- TASK TO COMPLETE -
Nothing in the entries may be altered; copy them in full.

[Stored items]
——————————
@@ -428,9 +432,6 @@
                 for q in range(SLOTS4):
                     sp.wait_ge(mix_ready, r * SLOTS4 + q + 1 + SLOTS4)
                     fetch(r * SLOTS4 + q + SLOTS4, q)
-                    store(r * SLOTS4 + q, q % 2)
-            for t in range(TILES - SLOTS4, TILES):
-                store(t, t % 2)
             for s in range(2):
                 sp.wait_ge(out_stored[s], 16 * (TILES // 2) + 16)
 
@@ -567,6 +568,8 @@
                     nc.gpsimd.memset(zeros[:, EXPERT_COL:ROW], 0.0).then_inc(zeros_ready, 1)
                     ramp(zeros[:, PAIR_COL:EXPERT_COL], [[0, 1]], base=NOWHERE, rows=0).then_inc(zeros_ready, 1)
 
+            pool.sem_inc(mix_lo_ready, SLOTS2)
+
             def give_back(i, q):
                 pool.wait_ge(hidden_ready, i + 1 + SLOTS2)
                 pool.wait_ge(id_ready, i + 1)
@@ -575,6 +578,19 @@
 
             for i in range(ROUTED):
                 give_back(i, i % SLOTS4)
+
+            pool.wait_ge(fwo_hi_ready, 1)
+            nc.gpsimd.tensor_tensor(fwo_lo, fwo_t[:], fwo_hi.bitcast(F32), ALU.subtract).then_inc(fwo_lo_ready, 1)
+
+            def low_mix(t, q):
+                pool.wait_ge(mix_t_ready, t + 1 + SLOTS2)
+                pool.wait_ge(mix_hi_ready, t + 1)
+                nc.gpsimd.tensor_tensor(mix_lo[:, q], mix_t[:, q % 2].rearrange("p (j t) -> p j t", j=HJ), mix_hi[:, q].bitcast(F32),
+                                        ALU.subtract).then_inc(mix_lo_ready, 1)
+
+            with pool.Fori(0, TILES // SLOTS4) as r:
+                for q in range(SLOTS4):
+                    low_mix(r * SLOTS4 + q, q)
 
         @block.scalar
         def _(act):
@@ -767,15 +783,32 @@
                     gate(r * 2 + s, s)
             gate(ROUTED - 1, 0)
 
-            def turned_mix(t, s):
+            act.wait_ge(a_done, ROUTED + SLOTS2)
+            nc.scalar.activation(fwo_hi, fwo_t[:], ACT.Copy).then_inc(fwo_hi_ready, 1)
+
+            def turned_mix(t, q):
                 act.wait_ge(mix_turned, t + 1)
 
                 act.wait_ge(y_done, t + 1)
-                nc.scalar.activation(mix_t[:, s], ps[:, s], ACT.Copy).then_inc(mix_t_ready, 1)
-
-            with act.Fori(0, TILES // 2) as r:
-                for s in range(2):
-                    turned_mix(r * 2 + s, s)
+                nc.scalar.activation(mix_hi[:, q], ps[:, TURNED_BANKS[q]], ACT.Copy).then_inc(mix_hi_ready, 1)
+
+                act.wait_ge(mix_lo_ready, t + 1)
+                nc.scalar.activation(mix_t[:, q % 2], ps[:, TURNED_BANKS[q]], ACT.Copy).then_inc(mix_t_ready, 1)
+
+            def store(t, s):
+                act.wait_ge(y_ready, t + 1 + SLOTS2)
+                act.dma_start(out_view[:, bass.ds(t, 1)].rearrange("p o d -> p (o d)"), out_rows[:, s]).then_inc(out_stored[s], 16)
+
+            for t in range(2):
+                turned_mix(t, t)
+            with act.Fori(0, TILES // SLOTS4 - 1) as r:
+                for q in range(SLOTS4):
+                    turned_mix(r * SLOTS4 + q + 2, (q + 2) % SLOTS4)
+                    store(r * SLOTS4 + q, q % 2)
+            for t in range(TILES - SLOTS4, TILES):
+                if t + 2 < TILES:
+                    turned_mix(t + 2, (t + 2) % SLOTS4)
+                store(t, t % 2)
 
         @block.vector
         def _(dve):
——————————
- SOLUTION FOR THIS PROBLEM -
@@ -428,9 +432,6 @@
                 for q in range(SLOTS4):
                     sp.wait_ge(mix_ready, r * SLOTS4 + q + 1 + SLOTS4)
                     fetch(r * SLOTS4 + q + SLOTS4, q)
-                    store(r * SLOTS4 + q, q % 2)
-            for t in range(TILES - SLOTS4, TILES):
-                store(t, t % 2)
             for s in range(2):
                 sp.wait_ge(out_stored[s], 16 * (TILES // 2) + 16)
 
@@ -567,6 +568,8 @@
                     nc.gpsimd.memset(zeros[:, EXPERT_COL:ROW], 0.0).then_inc(zeros_ready, 1)
                     ramp(zeros[:, PAIR_COL:EXPERT_COL], [[0, 1]], base=NOWHERE, rows=0).then_inc(zeros_ready, 1)
 
+            pool.sem_inc(mix_lo_ready, SLOTS2)
+
             def give_back(i, q):
                 pool.wait_ge(hidden_ready, i + 1 + SLOTS2)
                 pool.wait_ge(id_ready, i + 1)
@@ -575,6 +578,19 @@
 
             for i in range(ROUTED):
                 give_back(i, i % SLOTS4)
+
+            pool.wait_ge(fwo_hi_ready, 1)
+            nc.gpsimd.tensor_tensor(fwo_lo, fwo_t[:], fwo_hi.bitcast(F32), ALU.subtract).then_inc(fwo_lo_ready, 1)
+
+            def low_mix(t, q):
+                pool.wait_ge(mix_t_ready, t + 1 + SLOTS2)
+                pool.wait_ge(mix_hi_ready, t + 1)
+                nc.gpsimd.tensor_tensor(mix_lo[:, q], mix_t[:, q % 2].rearrange("p (j t) -> p j t", j=HJ), mix_hi[:, q].bitcast(F32),
+                                        ALU.subtract).then_inc(mix_lo_ready, 1)
+
+            with pool.Fori(0, TILES // SLOTS4) as r:
+                for q in range(SLOTS4):
+                    low_mix(r * SLOTS4 + q, q)
 
         @block.scalar
         def _(act):
@@ -767,15 +783,32 @@
                     gate(r * 2 + s, s)
             gate(ROUTED - 1, 0)
 
-            def turned_mix(t, s):
+            act.wait_ge(a_done, ROUTED + SLOTS2)
+            nc.scalar.activation(fwo_hi, fwo_t[:], ACT.Copy).then_inc(fwo_hi_ready, 1)
+
+            def turned_mix(t, q):
                 act.wait_ge(mix_turned, t + 1)
 
                 act.wait_ge(y_done, t + 1)
-                nc.scalar.activation(mix_t[:, s], ps[:, s], ACT.Copy).then_inc(mix_t_ready, 1)
-
-            with act.Fori(0, TILES // 2) as r:
-                for s in range(2):
-                    turned_mix(r * 2 + s, s)
+                nc.scalar.activation(mix_hi[:, q], ps[:, TURNED_BANKS[q]], ACT.Copy).then_inc(mix_hi_ready, 1)
+
+                act.wait_ge(mix_lo_ready, t + 1)
+                nc.scalar.activation(mix_t[:, q % 2], ps[:, TURNED_BANKS[q]], ACT.Copy).then_inc(mix_t_ready, 1)
+
+            def store(t, s):
+                act.wait_ge(y_ready, t + 1 + SLOTS2)
+                act.dma_start(out_view[:, bass.ds(t, 1)].rearrange("p o d -> p (o d)"), out_rows[:, s]).then_inc(out_stored[s], 16)
+
+            for t in range(2):
+                turned_mix(t, t)
+            with act.Fori(0, TILES // SLOTS4 - 1) as r:
+                for q in range(SLOTS4):
+                    turned_mix(r * SLOTS4 + q + 2, (q + 2) % SLOTS4)
+                    store(r * SLOTS4 + q, q % 2)
+            for t in range(TILES - SLOTS4, TILES):
+                if t + 2 < TILES:
+                    turned_mix(t + 2, (t + 2) % SLOTS4)
+                store(t, t % 2)
 
         @block.vector
         def _(dve):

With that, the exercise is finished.